Pelo longo corredor escuro, vemos a atriz, grande dama da representação que este ano cumpre 80 anos de carreira, a caminhar em direção à luz, à cozinha, ao coração da casa. E também a veremos a ser maquilhada, o rosto reconhecível de sempre, um pergaminho de emoções. Ou ainda atenta aos afetos de proximidade dos bichos de quatro patas que por ali andam. Ou a entrar em palco como se entrasse no que sempre foi seu.
É neste registo intimista que o realizador Tiago Durão filmou aquilo a que chama o “não documentário” Eunice ou Carta a uma Jovem Atriz – um filme biográfico que dispensa poses grandiosas, escolhendo antes os momentos quotidianos, os planos invisíveis, os tempos em família, as recordações de Eunice Muñoz, os momentos partilhados entre avó e neta, atrizes com genealogia comum que vivem juntas na mesma casa de Paço de Arcos há cerca de dez anos. E que, ao longo dos últimos meses, têm igualmente partilhado o palco na peça itinerante A Margem do Tempo, um texto de Franz Xaver Kroetz encenado por Sérgio Moura Afonso, que celebra a carreira ímpar, invulgarmente longa e consensualmente elogiada de Eunice Muñoz.
Após a antestreia de Eunice ou Carta a uma Jovem Atriz no cinema lisboeta São Jorge, em outubro passado, a obra foi exibida na secção Heart Beat do Festival Doc Lisboa, antes de chegar aos ecrãs de, pelo menos, 32 salas de cinema nacionais no início de novembro, tendo o alto patrocínio da Presidência da República no currículo, e os seus lucros de bilheteira doados à Casa do Artista.

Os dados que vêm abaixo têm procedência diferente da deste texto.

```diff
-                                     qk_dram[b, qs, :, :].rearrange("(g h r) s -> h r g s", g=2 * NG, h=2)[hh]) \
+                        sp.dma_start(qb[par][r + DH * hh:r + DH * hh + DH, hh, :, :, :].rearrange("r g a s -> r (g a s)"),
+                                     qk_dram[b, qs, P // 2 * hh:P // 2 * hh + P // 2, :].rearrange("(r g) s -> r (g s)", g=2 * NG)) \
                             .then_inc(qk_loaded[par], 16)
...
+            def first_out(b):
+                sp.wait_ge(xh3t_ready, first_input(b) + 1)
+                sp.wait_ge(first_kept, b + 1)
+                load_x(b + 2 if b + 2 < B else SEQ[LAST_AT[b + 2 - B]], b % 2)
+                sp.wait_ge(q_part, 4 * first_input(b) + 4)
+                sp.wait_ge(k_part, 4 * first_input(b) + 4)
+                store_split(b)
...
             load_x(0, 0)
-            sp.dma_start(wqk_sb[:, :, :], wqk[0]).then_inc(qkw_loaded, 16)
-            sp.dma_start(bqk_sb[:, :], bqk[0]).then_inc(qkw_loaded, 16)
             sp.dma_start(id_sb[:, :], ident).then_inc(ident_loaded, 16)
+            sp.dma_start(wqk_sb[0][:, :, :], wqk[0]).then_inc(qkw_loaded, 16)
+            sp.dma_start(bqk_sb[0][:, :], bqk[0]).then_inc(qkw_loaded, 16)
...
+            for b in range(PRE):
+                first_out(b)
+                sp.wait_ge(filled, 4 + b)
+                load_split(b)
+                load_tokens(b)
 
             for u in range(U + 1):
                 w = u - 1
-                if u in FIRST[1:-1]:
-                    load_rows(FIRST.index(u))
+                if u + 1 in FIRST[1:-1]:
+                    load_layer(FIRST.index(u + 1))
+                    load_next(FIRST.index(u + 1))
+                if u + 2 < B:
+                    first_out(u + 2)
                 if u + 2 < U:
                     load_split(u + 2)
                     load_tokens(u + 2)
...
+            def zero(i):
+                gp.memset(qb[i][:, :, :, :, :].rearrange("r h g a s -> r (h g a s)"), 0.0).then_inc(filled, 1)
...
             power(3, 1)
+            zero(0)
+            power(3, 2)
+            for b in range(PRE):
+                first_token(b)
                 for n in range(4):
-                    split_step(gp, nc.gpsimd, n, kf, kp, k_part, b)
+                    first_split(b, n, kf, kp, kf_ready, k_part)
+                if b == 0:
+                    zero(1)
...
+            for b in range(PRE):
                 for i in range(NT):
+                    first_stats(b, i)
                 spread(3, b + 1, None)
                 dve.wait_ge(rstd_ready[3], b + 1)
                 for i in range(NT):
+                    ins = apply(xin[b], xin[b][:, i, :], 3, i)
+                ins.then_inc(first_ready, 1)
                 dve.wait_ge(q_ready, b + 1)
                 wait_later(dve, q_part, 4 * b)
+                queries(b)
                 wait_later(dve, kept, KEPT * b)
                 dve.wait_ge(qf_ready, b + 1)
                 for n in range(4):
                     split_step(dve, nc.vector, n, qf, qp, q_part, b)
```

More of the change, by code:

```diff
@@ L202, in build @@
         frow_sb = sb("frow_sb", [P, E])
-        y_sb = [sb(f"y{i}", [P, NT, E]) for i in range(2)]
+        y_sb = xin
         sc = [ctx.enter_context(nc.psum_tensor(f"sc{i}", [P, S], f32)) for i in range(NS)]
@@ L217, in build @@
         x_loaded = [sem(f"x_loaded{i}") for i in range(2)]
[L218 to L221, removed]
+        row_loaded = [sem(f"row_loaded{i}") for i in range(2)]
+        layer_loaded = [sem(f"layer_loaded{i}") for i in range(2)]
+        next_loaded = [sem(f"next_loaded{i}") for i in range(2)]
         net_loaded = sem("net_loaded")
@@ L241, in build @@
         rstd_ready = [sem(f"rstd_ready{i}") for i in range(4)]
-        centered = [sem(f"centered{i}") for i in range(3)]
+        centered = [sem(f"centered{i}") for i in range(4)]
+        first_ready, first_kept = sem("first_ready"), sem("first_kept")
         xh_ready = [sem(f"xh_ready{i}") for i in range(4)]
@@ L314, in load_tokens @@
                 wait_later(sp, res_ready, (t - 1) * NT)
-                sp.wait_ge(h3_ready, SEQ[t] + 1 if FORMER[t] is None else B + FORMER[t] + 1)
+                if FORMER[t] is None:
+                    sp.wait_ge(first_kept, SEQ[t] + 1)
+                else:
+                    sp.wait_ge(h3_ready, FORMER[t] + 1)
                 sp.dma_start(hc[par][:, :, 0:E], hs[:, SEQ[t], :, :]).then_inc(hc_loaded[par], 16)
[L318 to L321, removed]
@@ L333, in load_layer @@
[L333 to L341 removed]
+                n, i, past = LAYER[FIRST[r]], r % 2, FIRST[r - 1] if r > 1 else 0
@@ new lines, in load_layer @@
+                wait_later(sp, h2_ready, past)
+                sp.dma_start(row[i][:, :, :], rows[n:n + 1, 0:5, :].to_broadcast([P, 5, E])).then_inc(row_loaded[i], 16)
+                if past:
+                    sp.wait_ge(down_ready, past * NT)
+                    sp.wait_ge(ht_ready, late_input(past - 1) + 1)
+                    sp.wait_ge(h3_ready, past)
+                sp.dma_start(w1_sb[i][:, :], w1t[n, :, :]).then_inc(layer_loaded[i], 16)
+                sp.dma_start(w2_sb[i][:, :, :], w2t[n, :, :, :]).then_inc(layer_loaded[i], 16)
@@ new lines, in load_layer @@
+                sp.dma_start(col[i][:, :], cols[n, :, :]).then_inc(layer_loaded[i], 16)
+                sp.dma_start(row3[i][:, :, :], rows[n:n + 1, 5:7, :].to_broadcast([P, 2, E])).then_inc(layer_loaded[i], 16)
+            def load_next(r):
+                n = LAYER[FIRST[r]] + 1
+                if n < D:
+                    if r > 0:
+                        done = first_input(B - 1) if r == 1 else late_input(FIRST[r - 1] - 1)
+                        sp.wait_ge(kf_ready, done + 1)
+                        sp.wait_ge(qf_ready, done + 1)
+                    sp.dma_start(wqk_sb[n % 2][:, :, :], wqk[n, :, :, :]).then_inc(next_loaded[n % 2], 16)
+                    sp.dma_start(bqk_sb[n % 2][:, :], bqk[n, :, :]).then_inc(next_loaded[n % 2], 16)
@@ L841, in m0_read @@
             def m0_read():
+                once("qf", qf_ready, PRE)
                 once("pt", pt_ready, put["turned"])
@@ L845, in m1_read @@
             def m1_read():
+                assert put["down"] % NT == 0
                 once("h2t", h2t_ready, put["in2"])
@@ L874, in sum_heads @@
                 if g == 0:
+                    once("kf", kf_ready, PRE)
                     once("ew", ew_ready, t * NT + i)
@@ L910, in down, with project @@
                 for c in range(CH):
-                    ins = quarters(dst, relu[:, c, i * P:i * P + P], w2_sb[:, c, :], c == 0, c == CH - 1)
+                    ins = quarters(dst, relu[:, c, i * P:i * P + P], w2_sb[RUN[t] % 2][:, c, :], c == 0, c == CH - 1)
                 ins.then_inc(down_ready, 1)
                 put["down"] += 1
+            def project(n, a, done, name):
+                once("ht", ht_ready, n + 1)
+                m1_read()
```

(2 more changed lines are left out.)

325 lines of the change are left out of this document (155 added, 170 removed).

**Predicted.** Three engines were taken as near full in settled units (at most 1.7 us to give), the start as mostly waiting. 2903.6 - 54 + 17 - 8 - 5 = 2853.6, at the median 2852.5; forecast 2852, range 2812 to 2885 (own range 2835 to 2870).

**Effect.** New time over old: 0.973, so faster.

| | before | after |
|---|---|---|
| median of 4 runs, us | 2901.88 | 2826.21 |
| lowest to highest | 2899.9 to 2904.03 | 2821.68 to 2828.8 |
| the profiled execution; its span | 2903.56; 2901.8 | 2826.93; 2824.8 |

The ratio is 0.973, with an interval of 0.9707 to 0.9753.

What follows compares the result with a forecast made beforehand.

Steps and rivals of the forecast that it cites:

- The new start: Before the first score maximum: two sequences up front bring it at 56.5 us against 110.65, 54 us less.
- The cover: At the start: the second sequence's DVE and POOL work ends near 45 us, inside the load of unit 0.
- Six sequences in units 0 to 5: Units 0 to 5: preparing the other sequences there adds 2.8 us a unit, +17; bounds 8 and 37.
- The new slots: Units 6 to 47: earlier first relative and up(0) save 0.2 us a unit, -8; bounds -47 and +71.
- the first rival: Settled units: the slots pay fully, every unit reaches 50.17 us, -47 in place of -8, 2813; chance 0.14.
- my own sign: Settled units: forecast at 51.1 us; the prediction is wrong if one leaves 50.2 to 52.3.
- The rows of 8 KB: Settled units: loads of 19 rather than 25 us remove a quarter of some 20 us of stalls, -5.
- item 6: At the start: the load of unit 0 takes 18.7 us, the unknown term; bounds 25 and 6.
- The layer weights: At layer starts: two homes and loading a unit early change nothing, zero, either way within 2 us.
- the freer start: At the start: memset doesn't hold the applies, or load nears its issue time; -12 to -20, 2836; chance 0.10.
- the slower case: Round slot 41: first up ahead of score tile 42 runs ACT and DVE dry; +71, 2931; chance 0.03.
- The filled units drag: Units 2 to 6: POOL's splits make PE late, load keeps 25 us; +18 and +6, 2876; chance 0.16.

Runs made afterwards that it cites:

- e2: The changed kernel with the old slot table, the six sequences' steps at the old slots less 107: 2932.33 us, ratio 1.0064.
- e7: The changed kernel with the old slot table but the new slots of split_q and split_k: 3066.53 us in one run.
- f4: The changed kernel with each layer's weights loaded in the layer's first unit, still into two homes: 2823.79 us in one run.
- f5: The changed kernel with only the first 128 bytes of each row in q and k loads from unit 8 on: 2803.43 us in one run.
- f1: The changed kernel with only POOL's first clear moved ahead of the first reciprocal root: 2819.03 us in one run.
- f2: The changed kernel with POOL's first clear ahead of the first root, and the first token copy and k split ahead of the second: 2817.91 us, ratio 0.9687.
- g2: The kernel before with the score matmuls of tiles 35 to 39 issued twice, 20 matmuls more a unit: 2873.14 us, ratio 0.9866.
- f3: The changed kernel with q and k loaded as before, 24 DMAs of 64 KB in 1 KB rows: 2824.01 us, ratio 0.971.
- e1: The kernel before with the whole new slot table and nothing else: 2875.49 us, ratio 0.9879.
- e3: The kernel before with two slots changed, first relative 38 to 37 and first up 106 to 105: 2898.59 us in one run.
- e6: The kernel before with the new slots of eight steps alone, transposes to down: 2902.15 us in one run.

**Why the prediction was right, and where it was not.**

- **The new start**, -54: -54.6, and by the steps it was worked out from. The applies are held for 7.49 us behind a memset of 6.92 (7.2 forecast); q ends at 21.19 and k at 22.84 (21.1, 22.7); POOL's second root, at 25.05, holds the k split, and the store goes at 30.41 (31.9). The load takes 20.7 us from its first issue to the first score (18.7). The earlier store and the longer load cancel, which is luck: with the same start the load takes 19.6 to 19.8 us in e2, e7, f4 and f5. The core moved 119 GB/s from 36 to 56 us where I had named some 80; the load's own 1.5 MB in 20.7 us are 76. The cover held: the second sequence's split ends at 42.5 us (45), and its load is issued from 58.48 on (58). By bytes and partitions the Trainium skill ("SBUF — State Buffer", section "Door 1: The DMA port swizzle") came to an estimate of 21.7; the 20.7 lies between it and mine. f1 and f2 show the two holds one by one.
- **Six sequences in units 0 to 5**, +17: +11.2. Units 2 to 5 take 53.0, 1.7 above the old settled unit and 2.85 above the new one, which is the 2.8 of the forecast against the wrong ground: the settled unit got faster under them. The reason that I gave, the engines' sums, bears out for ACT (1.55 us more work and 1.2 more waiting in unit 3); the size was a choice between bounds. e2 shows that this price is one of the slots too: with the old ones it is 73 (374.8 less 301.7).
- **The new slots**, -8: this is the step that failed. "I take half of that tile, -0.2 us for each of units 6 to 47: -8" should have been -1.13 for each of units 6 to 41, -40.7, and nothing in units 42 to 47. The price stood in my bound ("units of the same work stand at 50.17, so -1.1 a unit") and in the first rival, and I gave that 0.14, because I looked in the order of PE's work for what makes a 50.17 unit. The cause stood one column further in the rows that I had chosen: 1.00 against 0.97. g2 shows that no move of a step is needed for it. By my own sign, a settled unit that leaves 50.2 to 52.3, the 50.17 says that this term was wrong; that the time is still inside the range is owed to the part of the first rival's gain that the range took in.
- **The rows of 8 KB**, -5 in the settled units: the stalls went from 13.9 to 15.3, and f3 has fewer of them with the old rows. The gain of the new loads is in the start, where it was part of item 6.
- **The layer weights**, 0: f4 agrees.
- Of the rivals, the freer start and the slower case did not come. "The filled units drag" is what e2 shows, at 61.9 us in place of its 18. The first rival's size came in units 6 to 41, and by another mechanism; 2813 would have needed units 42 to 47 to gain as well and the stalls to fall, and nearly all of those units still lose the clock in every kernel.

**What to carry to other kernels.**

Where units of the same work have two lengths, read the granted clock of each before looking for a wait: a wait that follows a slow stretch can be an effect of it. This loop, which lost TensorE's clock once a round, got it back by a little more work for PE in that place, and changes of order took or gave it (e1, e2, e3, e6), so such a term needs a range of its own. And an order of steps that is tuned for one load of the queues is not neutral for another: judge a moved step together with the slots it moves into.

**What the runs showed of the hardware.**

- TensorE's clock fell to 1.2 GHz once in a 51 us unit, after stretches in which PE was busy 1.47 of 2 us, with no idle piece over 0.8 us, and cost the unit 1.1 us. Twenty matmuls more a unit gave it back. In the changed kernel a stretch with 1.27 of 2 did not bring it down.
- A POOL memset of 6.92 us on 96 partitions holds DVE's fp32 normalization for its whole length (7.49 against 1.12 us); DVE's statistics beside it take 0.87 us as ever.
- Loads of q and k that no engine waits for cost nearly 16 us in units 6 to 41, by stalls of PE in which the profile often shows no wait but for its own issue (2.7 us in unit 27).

À imprensa, Tiago Durão tem mencionado como referência e inspiração o documentário Sophia de Mello Breyner Andresen (1969) filmado por João César Monteiro (1939-2003), dedicado à poeta. Mas o realizador tem outra relação de proximidade com as figuras que filma, já que é igualmente o companheiro de Lídia Muñoz, e a vida real está bem presente durante os 47 minutos de Eunice ou Carta a uma Jovem Atriz: a câmara desliza pela esfera privada, pelas obras de artistas, fotografias de família, rituais da manhã, animais domésticos, gestos e palavras de carinho, pela relação de enorme proximidade entre avó e neta, pelas recordações ditas de viva voz. Como quando Eunice recorda também a sua avó, “uma atriz maravilhosa” que a deixava num pranto quando a via em palco.
Cúmplices e admiradores, amigos de longa data, ajudam a compor o puzzle visual sobre a mulher que vive na atriz maior que usou o talento no teatro, na televisão, no cinema. O filme biográfico conta igualmente com as vozes dos atores Luís Miguel Cintra e Ruy de Carvalho, com poemas de António Barahona da Fonseca (poeta com quem a atriz foi casada), com a Sonata para piano nº 14 de Beethoven interpretada por Maria João Pires e Matthias Dobler. É uma sentida e orgulhosa passagem de testemunho entre gerações de artistas que o público tem o privilégio de observar, e sobre o qual Eunice declarou: “Acompanhei todas as fases do filme e achei que não podia existir melhor lugar de memória, porque é assim que eu sou, é assim que quero que guardem uma memória de mim.”